SUPPLIED MATERIAL START

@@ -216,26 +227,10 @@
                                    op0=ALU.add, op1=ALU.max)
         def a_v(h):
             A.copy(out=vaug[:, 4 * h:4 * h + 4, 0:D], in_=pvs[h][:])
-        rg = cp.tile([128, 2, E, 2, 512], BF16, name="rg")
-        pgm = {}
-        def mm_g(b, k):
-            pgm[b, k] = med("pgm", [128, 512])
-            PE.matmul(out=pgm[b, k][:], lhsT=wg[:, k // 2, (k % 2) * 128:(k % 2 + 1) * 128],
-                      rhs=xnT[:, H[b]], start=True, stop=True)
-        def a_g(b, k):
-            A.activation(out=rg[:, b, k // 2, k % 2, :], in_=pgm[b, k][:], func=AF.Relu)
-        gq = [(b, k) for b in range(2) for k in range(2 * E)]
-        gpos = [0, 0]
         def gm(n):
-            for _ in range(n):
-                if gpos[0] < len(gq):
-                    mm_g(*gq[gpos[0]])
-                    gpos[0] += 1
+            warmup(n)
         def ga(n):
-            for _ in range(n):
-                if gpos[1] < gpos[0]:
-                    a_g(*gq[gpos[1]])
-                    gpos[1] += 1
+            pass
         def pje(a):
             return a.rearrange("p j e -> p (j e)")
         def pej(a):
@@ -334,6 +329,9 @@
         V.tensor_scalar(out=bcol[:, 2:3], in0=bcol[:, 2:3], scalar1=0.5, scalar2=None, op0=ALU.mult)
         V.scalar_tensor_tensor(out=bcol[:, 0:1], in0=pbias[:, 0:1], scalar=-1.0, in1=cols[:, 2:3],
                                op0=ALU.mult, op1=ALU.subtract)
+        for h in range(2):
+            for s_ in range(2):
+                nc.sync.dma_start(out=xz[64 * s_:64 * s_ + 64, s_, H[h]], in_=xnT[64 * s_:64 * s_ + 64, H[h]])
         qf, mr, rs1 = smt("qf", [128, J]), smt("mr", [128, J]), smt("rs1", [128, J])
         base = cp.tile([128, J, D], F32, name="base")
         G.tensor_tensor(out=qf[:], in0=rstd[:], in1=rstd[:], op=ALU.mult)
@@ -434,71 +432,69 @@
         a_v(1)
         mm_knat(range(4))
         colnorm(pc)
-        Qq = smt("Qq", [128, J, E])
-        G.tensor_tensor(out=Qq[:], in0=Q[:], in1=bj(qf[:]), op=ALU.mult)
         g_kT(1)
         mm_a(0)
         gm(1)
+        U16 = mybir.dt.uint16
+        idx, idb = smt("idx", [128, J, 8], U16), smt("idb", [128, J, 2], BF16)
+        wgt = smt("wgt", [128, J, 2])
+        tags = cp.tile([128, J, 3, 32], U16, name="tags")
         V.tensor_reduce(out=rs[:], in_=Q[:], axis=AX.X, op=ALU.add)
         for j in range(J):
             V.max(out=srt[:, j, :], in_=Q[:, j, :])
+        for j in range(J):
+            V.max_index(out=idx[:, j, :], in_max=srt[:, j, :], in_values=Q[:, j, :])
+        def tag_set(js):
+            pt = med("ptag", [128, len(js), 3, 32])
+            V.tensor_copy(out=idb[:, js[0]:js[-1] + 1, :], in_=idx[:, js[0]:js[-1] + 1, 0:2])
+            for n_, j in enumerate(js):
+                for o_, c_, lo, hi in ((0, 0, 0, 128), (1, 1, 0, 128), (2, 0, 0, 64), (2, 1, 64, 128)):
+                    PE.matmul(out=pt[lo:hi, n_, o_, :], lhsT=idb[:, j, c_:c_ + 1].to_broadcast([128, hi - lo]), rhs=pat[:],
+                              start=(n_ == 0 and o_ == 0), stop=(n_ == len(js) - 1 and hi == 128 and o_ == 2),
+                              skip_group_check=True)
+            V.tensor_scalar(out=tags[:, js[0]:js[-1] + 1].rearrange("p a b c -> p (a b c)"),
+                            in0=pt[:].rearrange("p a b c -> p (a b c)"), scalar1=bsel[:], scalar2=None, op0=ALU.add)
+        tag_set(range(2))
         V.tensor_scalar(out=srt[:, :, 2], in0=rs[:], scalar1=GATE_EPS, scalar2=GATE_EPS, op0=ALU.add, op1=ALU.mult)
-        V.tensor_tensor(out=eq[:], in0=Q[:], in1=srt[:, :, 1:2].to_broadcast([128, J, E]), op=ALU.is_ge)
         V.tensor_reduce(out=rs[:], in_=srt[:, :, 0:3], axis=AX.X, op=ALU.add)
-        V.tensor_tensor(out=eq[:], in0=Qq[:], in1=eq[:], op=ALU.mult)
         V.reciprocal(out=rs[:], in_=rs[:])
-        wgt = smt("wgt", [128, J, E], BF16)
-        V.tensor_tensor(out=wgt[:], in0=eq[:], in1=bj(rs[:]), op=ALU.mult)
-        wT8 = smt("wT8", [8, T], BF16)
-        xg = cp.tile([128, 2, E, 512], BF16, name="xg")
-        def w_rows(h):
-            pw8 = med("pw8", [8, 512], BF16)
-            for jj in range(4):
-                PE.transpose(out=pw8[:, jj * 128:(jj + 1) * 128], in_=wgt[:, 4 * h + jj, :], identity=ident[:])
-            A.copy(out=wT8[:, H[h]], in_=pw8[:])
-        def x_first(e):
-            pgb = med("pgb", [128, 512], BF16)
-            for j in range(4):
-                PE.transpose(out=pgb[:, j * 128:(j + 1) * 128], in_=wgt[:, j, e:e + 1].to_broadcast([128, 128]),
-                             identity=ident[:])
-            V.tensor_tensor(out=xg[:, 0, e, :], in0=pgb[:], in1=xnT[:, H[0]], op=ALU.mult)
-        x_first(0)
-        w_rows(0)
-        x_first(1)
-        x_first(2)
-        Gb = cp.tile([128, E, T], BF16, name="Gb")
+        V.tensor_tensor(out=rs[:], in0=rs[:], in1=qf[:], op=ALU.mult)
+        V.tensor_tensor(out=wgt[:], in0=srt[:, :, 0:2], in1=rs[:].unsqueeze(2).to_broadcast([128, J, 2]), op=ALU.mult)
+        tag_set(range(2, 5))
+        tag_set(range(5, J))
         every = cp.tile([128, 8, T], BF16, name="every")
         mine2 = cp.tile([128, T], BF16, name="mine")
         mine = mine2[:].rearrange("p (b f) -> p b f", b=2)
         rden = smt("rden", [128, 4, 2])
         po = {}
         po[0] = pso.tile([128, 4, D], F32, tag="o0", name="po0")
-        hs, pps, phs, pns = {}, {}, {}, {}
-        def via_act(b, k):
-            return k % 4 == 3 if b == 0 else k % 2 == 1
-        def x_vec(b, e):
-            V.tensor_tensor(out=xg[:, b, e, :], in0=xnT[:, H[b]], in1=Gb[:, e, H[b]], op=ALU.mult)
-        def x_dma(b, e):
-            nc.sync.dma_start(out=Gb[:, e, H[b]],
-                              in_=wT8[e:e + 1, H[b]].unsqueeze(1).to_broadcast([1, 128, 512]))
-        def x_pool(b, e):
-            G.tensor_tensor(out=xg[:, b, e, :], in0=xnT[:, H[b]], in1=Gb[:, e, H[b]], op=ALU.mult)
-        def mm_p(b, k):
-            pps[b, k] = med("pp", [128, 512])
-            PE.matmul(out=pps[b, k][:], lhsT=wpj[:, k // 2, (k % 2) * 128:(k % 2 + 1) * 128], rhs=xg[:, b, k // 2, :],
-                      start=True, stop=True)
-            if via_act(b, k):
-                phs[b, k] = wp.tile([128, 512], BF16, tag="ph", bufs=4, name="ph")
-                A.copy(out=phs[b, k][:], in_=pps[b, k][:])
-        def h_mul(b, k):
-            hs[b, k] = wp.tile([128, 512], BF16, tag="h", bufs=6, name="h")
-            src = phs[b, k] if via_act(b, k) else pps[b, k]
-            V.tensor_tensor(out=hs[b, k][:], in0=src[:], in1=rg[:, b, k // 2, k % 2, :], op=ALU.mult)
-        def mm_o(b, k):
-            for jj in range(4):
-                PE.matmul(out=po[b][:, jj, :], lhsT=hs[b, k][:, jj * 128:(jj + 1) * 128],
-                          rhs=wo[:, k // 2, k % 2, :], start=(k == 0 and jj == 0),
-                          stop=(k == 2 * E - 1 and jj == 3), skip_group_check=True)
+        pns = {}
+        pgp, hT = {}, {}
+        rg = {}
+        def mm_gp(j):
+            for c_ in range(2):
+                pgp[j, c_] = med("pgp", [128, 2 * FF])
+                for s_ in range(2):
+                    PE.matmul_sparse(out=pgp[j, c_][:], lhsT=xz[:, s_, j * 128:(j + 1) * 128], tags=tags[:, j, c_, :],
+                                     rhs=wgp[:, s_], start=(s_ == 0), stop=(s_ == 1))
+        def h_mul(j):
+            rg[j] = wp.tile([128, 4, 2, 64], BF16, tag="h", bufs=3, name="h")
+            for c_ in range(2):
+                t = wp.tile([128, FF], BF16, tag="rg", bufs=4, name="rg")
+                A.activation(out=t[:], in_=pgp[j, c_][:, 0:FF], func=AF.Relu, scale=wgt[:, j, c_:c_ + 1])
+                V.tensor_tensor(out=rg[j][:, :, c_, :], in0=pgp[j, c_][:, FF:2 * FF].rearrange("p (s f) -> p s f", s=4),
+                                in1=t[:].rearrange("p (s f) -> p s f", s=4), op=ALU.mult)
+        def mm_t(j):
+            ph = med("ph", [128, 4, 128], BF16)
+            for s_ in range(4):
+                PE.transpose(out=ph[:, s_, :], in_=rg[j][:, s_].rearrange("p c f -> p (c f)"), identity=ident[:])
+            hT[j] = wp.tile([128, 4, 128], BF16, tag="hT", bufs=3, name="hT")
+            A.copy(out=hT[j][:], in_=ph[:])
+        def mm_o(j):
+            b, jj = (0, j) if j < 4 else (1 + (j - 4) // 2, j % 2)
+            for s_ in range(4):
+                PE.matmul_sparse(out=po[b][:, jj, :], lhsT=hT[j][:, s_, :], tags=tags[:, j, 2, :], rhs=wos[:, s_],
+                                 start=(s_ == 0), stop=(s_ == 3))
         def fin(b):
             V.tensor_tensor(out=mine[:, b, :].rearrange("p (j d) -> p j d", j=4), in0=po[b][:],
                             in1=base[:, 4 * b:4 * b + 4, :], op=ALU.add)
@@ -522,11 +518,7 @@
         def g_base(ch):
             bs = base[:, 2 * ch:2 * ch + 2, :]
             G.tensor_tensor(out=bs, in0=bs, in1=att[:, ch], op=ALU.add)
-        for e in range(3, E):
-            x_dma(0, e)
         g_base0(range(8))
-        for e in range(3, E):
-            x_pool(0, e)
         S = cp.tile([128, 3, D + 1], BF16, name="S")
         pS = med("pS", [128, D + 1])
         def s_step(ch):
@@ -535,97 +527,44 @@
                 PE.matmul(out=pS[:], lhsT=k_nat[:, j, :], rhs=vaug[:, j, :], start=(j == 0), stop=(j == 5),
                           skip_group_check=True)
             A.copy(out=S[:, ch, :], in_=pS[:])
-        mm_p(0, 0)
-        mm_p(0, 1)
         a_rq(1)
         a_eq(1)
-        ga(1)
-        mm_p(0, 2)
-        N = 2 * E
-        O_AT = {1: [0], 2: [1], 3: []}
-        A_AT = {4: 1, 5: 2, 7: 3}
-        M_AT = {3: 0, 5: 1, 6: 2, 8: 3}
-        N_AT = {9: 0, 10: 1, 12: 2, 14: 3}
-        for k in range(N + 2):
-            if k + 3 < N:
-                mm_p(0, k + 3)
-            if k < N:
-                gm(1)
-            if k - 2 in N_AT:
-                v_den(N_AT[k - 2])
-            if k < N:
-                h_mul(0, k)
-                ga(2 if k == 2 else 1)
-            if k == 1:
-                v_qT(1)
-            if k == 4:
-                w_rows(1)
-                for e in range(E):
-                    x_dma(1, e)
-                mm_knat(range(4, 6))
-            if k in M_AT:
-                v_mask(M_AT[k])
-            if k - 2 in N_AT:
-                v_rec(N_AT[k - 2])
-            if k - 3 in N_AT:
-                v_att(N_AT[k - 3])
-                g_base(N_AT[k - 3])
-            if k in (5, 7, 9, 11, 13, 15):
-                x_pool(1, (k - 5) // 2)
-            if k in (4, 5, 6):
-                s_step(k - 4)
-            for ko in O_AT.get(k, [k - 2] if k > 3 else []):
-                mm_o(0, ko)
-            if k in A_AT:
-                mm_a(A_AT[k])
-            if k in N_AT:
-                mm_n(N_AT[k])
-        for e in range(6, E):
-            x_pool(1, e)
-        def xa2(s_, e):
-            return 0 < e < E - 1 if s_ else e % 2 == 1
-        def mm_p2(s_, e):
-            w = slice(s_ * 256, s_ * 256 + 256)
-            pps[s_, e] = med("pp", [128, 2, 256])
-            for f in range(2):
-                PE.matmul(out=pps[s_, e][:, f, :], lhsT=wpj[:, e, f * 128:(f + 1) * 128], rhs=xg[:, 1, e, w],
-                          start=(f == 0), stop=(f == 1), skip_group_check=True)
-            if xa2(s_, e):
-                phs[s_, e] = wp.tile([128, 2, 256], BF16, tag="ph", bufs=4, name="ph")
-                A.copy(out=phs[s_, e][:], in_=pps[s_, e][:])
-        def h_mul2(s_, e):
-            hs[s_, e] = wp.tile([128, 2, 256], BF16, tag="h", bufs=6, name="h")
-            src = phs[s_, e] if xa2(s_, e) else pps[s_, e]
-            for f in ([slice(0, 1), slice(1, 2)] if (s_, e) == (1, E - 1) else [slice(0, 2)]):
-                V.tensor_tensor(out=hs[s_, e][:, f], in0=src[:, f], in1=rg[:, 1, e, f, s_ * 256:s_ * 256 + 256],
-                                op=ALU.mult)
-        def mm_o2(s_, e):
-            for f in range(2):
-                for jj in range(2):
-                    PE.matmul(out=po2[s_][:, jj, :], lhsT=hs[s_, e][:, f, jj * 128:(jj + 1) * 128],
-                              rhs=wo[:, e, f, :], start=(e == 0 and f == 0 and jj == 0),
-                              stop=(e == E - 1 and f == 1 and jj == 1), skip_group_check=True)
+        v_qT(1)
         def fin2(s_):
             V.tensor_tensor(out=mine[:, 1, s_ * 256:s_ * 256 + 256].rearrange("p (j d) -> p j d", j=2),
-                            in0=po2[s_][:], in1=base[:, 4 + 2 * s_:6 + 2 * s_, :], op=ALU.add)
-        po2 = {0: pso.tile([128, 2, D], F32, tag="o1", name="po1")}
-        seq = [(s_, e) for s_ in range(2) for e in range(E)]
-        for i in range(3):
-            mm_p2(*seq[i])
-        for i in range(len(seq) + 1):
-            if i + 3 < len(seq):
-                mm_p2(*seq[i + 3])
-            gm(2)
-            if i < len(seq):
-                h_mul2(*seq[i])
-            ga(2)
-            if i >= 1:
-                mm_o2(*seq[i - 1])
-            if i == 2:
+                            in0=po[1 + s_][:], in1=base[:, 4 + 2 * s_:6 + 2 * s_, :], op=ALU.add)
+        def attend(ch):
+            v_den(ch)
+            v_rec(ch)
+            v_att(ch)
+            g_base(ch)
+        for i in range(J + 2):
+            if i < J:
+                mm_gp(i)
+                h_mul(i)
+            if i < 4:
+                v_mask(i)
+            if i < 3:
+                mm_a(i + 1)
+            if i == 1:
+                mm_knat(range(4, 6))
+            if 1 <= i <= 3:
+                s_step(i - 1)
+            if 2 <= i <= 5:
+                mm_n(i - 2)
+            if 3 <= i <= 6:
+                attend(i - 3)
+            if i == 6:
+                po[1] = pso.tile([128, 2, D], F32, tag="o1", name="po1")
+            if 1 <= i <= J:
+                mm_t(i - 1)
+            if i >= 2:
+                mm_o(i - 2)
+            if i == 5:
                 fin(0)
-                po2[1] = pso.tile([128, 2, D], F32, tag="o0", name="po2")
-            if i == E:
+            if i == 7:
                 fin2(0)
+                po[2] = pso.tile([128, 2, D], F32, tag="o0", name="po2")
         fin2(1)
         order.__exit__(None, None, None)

SUPPLIED MATERIAL END

→ **WORK ITEM**:
Working through the entries above, copy every line in which "tags" is found.

→ **RESULT OF THE TASK**:
+        tags = cp.tile([128, J, 3, 32], U16, name="tags")
+            V.tensor_scalar(out=tags[:, js[0]:js[-1] + 1].rearrange("p a b c -> p (a b c)"),
+                    PE.matmul_sparse(out=pgp[j, c_][:], lhsT=xz[:, s_, j * 128:(j + 1) * 128], tags=tags[:, j, c_, :],
+                PE.matmul_sparse(out=po[b][:, jj, :], lhsT=hT[j][:, s_, :], tags=tags[:, j, 2, :], rhs=wos[:, s_],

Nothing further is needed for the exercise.